(DATA SECTION)

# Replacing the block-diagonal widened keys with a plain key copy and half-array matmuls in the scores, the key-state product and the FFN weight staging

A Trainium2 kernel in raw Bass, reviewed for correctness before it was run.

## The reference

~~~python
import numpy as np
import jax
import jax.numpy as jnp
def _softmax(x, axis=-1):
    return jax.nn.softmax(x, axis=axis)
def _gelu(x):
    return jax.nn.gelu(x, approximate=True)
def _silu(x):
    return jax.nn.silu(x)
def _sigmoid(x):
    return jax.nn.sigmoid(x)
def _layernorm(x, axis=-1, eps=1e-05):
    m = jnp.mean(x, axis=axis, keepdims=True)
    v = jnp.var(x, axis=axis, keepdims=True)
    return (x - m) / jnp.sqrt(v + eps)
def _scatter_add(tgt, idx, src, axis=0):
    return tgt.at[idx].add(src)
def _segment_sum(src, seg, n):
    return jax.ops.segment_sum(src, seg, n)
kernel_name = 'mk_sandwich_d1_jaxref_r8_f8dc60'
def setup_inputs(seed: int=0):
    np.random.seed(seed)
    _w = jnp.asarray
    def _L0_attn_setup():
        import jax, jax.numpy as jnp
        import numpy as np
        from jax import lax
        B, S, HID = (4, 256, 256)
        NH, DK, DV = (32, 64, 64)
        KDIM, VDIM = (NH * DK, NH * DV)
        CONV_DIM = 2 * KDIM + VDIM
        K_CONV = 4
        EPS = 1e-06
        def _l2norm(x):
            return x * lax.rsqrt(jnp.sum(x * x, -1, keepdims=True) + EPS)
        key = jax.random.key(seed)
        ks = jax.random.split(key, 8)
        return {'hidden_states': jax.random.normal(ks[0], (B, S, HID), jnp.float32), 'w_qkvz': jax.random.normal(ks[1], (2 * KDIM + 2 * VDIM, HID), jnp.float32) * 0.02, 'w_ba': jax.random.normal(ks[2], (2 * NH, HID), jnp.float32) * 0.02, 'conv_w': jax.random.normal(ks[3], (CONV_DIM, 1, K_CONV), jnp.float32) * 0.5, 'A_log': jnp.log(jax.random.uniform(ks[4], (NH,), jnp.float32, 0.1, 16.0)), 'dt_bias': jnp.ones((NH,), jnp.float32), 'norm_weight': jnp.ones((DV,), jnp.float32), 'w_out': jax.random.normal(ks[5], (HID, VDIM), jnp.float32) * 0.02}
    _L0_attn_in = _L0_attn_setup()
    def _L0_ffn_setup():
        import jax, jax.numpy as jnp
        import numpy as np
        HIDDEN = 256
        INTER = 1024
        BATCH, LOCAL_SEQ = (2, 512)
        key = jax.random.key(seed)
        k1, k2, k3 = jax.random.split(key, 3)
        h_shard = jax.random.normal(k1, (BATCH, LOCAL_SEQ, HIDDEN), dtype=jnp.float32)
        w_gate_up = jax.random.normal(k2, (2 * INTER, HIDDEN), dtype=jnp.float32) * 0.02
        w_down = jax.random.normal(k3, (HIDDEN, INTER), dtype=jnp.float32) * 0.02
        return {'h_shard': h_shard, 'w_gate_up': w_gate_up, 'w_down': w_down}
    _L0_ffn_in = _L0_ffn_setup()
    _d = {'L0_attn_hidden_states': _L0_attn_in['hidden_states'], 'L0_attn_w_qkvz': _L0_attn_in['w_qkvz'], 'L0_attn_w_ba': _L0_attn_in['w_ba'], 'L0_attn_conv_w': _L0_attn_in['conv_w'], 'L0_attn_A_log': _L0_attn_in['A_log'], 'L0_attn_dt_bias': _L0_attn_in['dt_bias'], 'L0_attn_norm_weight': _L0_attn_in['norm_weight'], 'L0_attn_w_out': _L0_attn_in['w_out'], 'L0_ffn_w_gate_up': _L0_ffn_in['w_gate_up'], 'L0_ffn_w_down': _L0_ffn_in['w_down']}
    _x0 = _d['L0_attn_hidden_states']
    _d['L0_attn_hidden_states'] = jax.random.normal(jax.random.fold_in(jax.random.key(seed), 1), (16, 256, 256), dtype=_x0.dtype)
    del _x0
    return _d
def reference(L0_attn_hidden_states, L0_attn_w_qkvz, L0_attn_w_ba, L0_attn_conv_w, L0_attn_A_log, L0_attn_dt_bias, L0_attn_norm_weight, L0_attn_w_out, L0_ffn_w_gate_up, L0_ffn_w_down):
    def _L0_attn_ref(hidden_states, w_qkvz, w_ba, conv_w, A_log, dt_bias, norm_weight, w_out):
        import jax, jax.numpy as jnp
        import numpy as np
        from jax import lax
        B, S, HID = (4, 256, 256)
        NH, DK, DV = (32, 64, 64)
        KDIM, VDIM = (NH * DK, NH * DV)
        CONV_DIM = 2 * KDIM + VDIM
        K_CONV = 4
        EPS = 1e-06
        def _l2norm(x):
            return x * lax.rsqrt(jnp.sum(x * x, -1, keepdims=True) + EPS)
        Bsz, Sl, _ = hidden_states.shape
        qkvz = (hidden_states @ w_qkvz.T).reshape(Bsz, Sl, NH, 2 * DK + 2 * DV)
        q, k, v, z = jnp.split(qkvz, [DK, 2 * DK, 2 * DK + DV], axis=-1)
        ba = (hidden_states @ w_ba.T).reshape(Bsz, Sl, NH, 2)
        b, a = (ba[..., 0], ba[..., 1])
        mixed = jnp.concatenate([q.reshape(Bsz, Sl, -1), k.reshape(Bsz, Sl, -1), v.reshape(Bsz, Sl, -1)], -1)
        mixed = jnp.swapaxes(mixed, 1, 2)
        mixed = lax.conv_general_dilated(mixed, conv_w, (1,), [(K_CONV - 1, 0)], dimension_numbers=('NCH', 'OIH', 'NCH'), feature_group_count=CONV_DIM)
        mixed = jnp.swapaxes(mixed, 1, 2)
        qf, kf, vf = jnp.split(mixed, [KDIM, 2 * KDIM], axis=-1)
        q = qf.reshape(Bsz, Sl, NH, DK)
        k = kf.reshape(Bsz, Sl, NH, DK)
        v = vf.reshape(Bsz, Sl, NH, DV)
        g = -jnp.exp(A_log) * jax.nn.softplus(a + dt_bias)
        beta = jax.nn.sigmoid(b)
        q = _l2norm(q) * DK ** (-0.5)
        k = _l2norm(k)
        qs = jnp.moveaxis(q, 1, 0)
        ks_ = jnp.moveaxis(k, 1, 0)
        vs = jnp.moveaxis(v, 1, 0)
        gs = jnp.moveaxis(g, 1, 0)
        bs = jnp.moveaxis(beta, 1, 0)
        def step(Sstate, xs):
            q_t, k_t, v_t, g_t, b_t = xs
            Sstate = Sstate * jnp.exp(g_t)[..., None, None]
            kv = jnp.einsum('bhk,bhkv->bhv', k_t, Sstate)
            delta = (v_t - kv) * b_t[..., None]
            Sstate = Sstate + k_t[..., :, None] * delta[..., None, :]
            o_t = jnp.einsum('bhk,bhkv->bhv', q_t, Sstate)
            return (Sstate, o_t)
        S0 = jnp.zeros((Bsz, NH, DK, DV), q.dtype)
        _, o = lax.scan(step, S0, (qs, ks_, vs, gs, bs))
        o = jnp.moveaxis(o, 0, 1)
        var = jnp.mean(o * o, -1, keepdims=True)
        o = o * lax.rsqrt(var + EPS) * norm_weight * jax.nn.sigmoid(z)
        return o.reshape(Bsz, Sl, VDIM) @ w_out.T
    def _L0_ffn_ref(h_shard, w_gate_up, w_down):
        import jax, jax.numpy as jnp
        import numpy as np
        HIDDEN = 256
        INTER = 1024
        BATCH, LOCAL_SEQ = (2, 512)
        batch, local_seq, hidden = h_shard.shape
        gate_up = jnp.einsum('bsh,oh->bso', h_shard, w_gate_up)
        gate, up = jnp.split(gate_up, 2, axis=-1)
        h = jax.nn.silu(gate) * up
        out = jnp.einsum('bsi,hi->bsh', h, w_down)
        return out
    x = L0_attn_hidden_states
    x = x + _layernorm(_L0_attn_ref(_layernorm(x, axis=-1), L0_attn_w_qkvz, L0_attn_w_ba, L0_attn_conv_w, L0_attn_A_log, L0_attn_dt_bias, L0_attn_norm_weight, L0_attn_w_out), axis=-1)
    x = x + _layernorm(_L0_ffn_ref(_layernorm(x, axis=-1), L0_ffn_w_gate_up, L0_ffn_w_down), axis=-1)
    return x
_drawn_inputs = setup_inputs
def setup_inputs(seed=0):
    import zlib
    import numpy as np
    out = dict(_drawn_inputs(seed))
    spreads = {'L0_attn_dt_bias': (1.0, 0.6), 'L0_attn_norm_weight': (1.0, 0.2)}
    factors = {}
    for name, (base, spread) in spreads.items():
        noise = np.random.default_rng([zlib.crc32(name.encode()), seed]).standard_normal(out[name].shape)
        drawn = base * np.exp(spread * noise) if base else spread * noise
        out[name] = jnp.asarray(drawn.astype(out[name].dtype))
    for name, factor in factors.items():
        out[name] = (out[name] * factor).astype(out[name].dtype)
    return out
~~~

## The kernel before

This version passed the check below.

(End DATA SECTION)

--- EXERCISE OBJECTIVE ---
Write out exactly the lines that run from the one containing "out[name] = (out[name]" to the end of the records, both end lines included.

--- COMPLETED EXERCISE ---
        out[name] = (out[name] * factor).astype(out[name].dtype)
    return out
~~~

## The kernel before

This version passed the check below.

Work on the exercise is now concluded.